Download or read book The Mescalero Apaches written by C. L. Sonnichsen and published by University of Oklahoma Press. This book was released on 2015-04-09 with total page 356 pages. Available in PDF, EPUB and Kindle. Book excerpt: Frederick Webb Hodge remarked that the Eastern Apache tribe called the Mescaleros were “never regarded as so warlike” as the Apaches of Arizona. But the Mescaleros’ history is one of hardship and oppression alternating with wars of revenge. They were friendly to the Spaniards until victimized, and friendly to Americans until they were betrayed again. For three hundred years Mescaleros fought the Spaniards and Mexicans. They fought Americans for forty more, before subsiding into lethargy and discouragement. Only since 1930 have the Mescaleros been able to make tribal progress. C. L. Sonnichsen tells the story of the Mescalero Apaches from the earliest records to the modern day, from the Indian's point of view. In early days the Mescaleros moved about freely. Their principal range was between the Río Grande and the Pecos in New Mexico, but they hunted into the Staked Plains and southward into Mexico. They owned nothing and everything. Today the Mescaleros are American citizens and own their reservation in the Tularosa country of New Mexico. While the Mescalero Apaches still struggle to retain their traditions and bridge the gap between their old life and the new, their people have made amazing progress.

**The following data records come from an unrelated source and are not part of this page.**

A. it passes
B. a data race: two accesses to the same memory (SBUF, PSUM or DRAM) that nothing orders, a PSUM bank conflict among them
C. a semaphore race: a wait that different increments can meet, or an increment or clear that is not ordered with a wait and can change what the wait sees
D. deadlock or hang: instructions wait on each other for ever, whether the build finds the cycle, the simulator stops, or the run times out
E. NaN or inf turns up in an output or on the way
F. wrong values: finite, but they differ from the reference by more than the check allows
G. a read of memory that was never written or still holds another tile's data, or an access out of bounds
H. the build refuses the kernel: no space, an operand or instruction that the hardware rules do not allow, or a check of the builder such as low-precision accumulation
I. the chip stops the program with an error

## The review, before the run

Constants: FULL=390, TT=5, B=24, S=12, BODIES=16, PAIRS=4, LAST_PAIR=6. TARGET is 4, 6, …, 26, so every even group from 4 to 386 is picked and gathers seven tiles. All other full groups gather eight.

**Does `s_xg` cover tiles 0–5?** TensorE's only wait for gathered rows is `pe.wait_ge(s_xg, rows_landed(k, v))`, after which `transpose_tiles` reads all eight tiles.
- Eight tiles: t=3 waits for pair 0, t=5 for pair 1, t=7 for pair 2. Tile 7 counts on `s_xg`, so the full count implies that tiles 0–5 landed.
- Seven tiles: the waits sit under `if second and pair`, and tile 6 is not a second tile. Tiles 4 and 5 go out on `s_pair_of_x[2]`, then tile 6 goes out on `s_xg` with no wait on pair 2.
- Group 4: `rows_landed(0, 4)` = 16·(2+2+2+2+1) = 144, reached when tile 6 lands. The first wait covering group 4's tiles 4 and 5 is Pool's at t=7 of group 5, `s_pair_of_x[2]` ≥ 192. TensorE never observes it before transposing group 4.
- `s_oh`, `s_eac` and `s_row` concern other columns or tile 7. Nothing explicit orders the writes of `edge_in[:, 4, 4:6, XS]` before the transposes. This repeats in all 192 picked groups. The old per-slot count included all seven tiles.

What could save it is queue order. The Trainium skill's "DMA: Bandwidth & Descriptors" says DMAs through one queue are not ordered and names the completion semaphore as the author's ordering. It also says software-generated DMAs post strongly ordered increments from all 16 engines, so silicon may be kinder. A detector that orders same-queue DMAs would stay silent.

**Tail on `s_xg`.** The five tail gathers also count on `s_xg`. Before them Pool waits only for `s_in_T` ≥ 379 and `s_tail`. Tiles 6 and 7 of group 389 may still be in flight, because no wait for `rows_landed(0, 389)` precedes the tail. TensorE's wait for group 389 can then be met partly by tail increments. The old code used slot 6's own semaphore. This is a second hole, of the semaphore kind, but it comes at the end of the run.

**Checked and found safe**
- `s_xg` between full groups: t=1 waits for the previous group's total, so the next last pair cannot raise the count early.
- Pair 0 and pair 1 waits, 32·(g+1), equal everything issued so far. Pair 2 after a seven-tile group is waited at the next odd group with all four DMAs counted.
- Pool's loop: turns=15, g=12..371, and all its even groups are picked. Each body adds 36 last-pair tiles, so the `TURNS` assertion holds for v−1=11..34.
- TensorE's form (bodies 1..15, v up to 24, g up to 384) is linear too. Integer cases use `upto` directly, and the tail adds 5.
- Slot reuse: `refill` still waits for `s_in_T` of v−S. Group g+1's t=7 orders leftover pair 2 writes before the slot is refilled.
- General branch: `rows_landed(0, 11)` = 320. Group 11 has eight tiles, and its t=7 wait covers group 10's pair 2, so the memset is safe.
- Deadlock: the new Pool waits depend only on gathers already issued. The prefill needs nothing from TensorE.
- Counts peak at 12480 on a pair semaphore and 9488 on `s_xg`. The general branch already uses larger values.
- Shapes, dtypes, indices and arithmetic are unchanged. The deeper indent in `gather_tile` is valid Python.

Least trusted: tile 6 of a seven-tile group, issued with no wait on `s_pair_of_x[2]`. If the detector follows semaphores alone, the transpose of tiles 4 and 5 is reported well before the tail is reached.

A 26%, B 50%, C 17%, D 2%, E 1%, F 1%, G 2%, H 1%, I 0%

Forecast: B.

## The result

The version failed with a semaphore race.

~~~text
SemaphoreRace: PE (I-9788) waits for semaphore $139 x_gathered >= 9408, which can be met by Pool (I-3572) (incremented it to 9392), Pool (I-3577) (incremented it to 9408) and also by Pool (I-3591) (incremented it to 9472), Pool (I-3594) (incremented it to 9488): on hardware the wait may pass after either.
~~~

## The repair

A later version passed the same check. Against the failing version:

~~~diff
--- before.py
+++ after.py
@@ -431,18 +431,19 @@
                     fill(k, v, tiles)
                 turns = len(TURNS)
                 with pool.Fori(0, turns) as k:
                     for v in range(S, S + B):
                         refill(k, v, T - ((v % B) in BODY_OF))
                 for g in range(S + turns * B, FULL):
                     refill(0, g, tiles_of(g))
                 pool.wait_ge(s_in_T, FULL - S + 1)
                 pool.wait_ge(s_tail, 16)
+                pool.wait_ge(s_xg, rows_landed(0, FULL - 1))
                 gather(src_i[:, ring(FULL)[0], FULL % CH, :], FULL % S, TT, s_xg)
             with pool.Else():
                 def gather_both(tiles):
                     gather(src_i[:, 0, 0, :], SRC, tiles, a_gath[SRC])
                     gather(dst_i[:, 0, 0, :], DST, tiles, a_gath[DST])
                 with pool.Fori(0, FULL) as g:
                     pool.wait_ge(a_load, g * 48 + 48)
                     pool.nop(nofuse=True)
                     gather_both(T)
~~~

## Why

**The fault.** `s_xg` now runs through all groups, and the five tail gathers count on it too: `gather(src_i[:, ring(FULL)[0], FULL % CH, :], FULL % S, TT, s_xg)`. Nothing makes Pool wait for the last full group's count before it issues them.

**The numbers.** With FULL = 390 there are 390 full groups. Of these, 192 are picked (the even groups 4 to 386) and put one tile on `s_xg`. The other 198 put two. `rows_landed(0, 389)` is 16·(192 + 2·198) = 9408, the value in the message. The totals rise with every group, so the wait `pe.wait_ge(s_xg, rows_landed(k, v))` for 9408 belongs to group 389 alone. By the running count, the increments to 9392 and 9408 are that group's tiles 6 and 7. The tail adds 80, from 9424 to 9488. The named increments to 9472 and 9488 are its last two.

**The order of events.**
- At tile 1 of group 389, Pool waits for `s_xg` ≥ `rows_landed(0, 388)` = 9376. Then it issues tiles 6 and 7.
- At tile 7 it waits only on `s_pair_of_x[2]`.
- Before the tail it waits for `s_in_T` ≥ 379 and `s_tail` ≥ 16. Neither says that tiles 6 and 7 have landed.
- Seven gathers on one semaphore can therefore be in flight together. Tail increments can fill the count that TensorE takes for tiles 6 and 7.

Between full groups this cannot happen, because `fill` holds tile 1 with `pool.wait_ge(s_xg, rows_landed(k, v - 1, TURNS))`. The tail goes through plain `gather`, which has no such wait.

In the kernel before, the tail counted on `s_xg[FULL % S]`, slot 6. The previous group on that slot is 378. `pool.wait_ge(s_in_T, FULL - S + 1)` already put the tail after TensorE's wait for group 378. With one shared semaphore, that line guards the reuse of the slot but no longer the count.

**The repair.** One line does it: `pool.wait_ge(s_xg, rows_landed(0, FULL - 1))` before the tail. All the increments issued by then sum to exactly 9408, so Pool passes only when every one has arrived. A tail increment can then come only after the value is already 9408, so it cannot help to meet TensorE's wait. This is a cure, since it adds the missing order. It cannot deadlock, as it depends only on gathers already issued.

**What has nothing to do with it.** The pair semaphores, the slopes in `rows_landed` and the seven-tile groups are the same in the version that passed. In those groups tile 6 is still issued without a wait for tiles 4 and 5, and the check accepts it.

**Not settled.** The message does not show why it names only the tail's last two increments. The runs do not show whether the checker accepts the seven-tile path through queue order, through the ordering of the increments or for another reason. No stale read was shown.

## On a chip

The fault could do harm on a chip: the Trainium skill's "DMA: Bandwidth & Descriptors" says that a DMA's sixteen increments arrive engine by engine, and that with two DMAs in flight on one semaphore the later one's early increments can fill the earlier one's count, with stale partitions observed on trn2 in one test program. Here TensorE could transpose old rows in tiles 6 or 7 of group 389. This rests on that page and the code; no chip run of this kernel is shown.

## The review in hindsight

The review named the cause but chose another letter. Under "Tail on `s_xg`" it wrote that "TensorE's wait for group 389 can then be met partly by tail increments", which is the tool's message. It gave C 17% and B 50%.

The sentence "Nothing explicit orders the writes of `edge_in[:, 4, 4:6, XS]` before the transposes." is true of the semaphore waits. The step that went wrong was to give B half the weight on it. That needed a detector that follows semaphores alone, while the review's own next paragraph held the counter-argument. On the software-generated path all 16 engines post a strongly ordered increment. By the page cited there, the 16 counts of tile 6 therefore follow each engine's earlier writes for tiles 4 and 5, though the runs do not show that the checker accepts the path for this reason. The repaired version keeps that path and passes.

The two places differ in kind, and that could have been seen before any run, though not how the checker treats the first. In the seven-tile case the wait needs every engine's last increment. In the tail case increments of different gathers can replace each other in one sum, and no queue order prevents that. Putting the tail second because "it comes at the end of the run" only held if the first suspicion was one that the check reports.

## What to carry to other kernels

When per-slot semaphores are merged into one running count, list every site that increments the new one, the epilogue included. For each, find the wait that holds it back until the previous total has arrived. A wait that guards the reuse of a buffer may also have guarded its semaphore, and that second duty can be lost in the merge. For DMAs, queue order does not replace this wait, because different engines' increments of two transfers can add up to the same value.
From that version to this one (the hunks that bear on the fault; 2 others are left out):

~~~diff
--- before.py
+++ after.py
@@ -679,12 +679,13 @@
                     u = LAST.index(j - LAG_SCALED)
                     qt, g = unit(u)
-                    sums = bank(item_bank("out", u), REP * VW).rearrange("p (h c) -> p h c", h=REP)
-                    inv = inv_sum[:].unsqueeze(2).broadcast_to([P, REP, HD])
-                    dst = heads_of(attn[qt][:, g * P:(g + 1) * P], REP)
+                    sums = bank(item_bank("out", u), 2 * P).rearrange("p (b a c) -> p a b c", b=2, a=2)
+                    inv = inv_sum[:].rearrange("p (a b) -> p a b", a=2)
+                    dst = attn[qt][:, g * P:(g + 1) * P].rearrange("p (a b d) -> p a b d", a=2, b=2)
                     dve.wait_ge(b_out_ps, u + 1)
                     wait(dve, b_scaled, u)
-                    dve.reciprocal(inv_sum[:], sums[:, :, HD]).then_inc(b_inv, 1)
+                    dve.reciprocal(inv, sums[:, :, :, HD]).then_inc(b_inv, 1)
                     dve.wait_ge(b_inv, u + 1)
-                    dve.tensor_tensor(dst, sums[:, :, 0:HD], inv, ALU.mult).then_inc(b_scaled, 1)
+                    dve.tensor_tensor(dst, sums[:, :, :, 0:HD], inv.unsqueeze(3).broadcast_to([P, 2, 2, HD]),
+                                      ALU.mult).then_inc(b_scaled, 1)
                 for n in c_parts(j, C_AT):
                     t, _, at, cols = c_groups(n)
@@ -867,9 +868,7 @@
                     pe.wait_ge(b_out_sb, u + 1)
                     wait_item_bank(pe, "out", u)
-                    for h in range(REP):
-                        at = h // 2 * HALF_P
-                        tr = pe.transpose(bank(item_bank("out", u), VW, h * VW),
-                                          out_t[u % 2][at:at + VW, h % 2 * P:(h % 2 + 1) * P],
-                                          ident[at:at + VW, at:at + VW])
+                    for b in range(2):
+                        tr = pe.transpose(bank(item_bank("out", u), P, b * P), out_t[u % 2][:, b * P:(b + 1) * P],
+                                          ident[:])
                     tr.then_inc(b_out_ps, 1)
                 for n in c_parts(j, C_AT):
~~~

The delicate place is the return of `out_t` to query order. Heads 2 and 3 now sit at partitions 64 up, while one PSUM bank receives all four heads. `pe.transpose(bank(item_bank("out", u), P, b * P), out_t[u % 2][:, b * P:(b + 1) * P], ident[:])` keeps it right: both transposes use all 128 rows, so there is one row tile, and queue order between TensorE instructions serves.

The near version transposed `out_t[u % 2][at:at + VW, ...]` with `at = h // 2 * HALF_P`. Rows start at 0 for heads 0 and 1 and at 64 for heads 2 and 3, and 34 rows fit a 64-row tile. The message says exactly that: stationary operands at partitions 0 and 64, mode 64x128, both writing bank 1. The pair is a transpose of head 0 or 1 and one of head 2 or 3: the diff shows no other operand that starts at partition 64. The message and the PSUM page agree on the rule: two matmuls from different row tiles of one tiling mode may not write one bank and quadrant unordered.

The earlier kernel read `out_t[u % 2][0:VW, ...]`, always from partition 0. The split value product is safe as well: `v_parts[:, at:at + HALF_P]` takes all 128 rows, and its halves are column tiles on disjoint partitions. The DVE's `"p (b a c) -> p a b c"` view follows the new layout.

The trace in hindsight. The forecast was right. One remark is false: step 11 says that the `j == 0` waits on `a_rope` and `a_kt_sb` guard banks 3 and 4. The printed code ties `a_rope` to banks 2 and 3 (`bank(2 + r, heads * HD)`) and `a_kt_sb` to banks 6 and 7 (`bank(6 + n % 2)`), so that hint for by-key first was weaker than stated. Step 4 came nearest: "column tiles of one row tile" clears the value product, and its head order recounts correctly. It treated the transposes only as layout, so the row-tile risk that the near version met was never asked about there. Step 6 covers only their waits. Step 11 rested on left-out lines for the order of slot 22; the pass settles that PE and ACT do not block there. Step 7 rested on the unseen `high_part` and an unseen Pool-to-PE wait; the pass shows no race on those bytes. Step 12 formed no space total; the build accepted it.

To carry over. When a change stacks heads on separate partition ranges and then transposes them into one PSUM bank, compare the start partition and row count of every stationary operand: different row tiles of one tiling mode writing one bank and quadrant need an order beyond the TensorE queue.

Download or read book The Comanchero Frontier written by Charles L. Kenner and published by University of Oklahoma Press. This book was released on 1994 with total page 292 pages. Available in PDF, EPUB and Kindle. Book excerpt: This is a history of the Comancheros, or Mexicans who traded with the Comanche Indians in the early Southwest. When Don Juan Bautista de Anza and Ecueracapa, a Comanche leader, concluded a peace treaty in 1786, mutual trade benefits resulted, and the treaty was never afterward broken by either side. New Mexican Comancheros were free to roam the plains to trade goods, and when Americans introduced, the Comanches and New Mexicans even joined in a loose, informal alliance that made the American occupation of the plains very costly. Similarly, in the 1860s the Comancheros would trade guns and ammunition to the Comanches and Kiowas, allowing them to wreck a gruesome toll on the advancing Texans.